Records for the task:
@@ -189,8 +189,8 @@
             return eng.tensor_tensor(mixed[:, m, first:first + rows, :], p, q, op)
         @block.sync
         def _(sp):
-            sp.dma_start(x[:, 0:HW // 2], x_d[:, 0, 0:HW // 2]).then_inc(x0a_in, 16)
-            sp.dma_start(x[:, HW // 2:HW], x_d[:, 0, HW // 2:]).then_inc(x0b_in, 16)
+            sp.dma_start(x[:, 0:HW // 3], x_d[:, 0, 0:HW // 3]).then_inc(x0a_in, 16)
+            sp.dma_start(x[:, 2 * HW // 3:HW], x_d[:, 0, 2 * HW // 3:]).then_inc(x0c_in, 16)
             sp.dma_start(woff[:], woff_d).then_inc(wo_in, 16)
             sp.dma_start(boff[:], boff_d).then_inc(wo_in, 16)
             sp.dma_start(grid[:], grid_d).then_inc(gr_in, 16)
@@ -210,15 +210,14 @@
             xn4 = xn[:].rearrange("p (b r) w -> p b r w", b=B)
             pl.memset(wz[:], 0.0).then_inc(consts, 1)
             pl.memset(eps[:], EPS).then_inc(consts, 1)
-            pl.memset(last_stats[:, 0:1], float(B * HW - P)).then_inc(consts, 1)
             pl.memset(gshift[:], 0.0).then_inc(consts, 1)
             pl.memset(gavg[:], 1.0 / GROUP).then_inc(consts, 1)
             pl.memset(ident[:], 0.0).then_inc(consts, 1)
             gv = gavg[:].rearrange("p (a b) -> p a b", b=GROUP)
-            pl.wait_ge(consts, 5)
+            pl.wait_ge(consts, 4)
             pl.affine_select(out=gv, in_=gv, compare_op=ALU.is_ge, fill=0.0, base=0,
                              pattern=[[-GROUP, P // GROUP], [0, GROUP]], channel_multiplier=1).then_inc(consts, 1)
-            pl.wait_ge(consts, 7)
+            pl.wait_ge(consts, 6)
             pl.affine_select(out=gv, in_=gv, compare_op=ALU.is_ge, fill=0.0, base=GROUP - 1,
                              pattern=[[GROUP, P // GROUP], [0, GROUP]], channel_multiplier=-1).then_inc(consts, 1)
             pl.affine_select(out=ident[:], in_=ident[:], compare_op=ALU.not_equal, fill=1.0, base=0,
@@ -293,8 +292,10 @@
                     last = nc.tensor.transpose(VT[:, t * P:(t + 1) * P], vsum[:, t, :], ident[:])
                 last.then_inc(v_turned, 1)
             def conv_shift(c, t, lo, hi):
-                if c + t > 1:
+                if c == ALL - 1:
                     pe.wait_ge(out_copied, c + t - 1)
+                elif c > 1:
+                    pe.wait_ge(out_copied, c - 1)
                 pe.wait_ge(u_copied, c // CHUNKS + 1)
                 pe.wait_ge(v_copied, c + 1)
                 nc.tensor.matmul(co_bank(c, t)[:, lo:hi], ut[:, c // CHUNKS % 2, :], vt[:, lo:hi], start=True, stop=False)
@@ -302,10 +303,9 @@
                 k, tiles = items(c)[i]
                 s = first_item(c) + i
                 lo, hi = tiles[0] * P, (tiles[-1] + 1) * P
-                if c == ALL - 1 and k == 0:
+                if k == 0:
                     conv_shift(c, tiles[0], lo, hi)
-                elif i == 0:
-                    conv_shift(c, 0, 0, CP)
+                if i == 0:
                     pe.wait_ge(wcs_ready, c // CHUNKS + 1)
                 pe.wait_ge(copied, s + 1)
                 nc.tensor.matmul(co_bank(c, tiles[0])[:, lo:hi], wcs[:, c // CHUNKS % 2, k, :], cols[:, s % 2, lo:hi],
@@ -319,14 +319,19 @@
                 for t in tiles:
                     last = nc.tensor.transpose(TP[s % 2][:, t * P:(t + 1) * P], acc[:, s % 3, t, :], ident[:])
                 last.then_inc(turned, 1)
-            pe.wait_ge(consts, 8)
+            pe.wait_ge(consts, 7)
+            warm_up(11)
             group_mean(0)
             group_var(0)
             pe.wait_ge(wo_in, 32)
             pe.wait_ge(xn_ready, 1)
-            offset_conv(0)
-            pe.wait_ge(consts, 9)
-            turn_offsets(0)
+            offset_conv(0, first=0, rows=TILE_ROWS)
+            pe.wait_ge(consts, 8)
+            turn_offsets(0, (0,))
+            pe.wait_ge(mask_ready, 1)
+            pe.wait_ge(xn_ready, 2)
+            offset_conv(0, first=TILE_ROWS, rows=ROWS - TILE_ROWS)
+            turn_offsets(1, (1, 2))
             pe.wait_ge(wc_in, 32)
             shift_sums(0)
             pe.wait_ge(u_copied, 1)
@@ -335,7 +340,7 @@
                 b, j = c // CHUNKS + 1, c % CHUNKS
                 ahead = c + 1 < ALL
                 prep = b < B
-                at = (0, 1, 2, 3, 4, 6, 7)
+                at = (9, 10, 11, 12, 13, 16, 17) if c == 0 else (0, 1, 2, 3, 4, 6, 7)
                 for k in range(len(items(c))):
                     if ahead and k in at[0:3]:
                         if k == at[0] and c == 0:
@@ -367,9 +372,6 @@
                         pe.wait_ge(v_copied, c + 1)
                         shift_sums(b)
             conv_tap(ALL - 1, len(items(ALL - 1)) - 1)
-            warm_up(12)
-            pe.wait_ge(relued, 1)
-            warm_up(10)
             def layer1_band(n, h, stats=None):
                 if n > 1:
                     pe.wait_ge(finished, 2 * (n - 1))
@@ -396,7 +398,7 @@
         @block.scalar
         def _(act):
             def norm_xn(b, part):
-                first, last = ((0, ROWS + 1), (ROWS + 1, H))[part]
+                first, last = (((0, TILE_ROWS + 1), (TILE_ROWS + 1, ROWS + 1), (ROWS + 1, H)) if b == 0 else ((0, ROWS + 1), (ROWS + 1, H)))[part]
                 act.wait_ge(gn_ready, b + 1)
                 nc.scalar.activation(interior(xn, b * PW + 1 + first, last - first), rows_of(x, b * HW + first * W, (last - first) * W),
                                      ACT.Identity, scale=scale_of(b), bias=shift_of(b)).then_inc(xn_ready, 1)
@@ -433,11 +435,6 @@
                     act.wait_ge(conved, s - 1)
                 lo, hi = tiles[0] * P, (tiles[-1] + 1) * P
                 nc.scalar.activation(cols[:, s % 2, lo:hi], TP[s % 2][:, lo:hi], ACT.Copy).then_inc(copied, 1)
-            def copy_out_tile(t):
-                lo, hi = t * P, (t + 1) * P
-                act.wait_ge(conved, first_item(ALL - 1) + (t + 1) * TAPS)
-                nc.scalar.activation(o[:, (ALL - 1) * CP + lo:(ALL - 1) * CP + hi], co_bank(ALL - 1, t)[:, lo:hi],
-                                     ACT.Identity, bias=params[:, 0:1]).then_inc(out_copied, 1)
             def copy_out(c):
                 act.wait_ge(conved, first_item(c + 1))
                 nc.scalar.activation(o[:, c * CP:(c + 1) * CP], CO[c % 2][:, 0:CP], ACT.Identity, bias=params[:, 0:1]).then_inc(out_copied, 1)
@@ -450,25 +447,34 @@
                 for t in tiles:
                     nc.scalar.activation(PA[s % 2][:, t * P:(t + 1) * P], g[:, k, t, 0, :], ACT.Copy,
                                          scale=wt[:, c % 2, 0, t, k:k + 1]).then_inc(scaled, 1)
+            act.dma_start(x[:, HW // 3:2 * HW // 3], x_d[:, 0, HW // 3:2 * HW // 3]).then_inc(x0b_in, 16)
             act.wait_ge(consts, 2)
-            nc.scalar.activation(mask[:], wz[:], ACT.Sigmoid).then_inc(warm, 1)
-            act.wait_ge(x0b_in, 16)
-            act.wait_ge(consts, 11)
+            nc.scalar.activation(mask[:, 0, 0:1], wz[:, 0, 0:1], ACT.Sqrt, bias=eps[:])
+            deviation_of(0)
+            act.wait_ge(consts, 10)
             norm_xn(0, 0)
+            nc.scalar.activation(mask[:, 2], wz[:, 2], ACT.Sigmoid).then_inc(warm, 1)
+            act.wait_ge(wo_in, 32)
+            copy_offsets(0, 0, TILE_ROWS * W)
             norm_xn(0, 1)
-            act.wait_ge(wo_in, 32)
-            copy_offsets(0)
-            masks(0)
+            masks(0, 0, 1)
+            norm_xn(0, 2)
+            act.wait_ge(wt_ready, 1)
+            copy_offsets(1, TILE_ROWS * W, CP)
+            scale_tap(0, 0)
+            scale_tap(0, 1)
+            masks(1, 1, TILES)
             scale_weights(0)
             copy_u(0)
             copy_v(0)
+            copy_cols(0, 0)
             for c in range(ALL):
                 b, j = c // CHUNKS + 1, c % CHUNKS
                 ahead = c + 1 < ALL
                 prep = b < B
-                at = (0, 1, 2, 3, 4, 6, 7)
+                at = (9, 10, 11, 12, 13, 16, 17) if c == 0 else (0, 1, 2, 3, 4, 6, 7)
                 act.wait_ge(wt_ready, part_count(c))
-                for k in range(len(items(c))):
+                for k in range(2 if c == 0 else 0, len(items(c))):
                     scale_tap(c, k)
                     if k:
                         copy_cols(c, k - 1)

Description of the task:
Only lines containing the string "fill" are needed. Pull each of them out of the records above.

Solution below:
             pl.affine_select(out=gv, in_=gv, compare_op=ALU.is_ge, fill=0.0, base=0,
             pl.affine_select(out=gv, in_=gv, compare_op=ALU.is_ge, fill=0.0, base=GROUP - 1,
             pl.affine_select(out=ident[:], in_=ident[:], compare_op=ALU.not_equal, fill=1.0, base=0,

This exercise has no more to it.